Tekstinterpretatieactiviteit gericht op derdejaars basisschoolleerlingen.
U kunt de activiteit begrijpend lezen downloaden in Word (sjabloon dat kan worden bewerkt), PDF (klaar om af te drukken) en ook de voltooide activiteit.
Download deze tekstinterpretatieoefening op:
SCHOOL: DATUM:
PROF: KLASSE:
NAAM:
Het was een heel kleine ster, hij leefde verloren, daar aan de hemel, aan het begin van sterrenstelsels vol sterren. Op een dag werd de kleine ster heel verdrietig wakker, kijkend naar de zon, en bleef daar met haar gedachten in de hoofdrol.

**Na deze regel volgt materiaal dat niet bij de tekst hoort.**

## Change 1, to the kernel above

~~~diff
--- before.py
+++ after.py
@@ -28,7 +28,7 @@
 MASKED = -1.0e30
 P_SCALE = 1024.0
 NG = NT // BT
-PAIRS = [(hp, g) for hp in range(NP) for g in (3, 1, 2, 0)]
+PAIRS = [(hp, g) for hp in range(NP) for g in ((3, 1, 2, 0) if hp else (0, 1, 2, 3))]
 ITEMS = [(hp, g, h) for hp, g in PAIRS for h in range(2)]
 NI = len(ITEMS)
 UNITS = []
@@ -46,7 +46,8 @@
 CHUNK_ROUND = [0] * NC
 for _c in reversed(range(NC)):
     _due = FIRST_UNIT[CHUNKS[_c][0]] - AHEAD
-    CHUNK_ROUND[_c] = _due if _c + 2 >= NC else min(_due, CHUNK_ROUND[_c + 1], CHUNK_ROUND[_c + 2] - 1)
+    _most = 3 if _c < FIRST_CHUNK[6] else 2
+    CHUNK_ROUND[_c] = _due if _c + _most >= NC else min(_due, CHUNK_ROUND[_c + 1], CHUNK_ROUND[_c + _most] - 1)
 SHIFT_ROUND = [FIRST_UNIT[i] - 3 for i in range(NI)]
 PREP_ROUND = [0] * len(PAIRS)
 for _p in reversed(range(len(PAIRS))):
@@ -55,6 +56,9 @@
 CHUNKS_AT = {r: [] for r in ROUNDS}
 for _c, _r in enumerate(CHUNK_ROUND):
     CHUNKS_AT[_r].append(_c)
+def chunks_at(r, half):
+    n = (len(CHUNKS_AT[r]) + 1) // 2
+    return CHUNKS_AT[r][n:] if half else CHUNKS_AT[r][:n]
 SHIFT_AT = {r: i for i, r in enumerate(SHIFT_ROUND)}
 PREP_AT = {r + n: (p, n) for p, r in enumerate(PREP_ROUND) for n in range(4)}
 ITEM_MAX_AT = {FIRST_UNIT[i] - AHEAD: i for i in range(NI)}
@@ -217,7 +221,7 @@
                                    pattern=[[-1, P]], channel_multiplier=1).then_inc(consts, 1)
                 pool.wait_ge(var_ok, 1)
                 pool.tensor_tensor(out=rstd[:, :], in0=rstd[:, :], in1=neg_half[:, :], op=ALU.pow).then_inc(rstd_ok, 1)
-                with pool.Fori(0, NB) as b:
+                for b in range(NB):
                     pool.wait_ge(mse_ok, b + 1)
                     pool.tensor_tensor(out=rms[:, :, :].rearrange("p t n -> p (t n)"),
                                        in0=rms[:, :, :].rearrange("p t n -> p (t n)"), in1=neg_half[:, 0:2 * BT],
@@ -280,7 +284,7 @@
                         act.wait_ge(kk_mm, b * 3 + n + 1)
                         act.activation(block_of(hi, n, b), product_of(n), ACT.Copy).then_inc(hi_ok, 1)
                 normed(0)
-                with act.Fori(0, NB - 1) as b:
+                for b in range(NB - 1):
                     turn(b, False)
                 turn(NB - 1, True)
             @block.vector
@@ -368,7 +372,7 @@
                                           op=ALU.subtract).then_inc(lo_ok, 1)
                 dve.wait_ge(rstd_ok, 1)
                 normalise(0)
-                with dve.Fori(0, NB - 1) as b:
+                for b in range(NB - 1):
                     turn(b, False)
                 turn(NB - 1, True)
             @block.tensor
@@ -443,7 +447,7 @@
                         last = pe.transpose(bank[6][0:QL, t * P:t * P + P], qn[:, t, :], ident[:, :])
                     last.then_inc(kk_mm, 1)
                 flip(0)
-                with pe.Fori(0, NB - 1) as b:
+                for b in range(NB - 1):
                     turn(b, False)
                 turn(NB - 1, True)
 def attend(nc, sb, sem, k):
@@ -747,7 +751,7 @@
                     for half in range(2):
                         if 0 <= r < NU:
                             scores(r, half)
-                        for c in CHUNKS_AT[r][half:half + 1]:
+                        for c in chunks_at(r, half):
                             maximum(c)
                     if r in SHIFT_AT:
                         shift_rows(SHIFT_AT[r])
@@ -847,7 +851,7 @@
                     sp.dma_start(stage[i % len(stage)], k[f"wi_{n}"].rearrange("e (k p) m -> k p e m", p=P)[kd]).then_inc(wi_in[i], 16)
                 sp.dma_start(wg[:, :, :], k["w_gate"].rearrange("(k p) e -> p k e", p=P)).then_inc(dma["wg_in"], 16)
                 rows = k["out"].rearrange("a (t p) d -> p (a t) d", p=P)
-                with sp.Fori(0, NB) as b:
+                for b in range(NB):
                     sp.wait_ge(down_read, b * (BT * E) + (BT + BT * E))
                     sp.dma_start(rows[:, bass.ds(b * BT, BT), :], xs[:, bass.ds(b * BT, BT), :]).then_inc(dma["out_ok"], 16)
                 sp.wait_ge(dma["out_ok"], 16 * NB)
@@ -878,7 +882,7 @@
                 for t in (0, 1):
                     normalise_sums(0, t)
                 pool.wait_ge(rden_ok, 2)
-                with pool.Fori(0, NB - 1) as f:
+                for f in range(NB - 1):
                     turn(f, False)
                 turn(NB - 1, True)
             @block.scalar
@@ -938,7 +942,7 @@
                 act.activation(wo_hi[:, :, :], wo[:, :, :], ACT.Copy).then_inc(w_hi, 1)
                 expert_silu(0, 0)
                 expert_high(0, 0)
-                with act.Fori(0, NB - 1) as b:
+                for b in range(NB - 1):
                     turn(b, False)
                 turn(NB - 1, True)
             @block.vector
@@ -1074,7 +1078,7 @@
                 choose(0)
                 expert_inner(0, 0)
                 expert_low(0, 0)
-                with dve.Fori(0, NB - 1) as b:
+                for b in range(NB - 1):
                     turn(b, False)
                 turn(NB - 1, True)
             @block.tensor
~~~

– Wat heb ik aan mijn glans? Ik ben zo klein, er schijnen zoveel mooie sterren aan de hemel. Zie de morgenster, de drie Maria's, allemaal belangrijke sterren. Als ze plotseling uit de lucht verdwijnen, zal iedereen zich zorgen maken. Ik doe niet. Niemand weet dat ik besta, ik denk dat ik stop met stralen.
En elke dag straalde minder. Het leek wel een vuurvliegje in het bos. Ik lette niet meer op zonsopgang en zonsondergang. Hij gaf niet om de fasen van de maan, het maakte niet uit of het een volle maan, een nieuwe maan, een kwart maan of een afnemende was.
Ze wilde gewoon in het oneindige slapen. Tot op een dag de zon die goed voor de sterren zorgt, bezorgd werd over de zwakte van haar helderheid en een van haar stralen stuurde om met haar te praten.
De bliksem was lange tijd stil.
Toen zei hij lachend:
– Hoe zou de hemel eruit zien als alle kleine sterren zo dachten? De helderheid van de hemel hangt af van de som van alle kleine sterren. Alle zijn belangrijk. Er kan geen licht uit de lucht komen. Het lot van de ster is om te schitteren!!!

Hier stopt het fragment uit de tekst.